Task to complete
Only lines containing the string "metric" belong in the answer; find them in the records and copy them.

Stored items from a collection

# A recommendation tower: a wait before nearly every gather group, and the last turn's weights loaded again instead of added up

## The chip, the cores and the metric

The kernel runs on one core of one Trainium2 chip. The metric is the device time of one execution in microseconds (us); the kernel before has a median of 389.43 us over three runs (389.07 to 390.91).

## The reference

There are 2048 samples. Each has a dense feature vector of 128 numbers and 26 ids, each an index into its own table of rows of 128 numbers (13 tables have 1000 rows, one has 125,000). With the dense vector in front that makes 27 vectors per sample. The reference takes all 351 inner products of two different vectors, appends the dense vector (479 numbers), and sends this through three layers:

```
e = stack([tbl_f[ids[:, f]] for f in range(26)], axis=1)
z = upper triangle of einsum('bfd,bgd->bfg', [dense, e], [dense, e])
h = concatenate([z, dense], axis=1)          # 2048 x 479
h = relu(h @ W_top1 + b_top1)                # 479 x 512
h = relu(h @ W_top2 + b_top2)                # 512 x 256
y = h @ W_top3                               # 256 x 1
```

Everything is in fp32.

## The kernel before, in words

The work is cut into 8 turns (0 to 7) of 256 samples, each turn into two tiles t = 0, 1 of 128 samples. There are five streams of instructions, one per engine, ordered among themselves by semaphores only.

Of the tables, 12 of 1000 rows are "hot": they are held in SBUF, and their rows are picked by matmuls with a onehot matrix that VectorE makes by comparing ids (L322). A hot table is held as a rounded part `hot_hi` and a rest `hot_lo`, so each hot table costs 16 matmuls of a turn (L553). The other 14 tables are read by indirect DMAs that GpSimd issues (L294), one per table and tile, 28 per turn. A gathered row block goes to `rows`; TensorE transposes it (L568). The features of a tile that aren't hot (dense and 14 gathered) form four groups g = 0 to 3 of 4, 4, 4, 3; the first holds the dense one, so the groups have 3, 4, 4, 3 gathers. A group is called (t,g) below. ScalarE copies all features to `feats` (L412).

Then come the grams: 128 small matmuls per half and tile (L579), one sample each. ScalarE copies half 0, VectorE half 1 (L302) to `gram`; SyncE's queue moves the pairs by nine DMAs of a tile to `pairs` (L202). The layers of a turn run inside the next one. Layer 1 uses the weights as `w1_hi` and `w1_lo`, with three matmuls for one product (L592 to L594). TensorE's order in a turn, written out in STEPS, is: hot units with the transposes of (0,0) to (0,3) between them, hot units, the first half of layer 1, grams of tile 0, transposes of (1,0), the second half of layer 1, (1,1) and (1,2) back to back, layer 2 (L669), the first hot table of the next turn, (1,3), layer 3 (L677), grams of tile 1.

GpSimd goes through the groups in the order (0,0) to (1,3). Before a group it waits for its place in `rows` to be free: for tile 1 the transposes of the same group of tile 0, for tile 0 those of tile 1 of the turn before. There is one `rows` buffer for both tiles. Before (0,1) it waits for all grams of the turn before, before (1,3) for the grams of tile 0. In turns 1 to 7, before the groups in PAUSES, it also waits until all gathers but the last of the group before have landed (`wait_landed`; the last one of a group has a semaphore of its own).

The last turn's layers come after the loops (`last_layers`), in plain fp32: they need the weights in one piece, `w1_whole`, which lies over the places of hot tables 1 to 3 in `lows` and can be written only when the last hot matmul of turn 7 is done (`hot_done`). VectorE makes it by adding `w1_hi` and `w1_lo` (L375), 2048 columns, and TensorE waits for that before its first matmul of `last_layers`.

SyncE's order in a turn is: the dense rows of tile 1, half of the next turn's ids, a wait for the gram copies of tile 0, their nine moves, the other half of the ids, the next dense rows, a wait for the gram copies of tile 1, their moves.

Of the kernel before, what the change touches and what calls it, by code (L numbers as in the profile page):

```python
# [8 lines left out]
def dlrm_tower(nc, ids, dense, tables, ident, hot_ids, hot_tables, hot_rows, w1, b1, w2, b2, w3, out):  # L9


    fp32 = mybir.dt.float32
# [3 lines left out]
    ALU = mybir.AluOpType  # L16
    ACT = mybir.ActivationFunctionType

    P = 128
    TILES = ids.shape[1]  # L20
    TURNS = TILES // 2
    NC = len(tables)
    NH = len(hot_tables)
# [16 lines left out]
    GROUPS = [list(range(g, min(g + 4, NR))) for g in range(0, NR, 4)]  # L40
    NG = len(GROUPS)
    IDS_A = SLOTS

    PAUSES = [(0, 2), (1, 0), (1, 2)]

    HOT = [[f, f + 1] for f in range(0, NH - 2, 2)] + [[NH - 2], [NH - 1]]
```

Answer area
## The chip, the cores and the metric
The kernel runs on one core of one Trainium2 chip. The metric is the device time of one execution in microseconds (us); the kernel before has a median of 389.43 us over three runs (389.07 to 390.91).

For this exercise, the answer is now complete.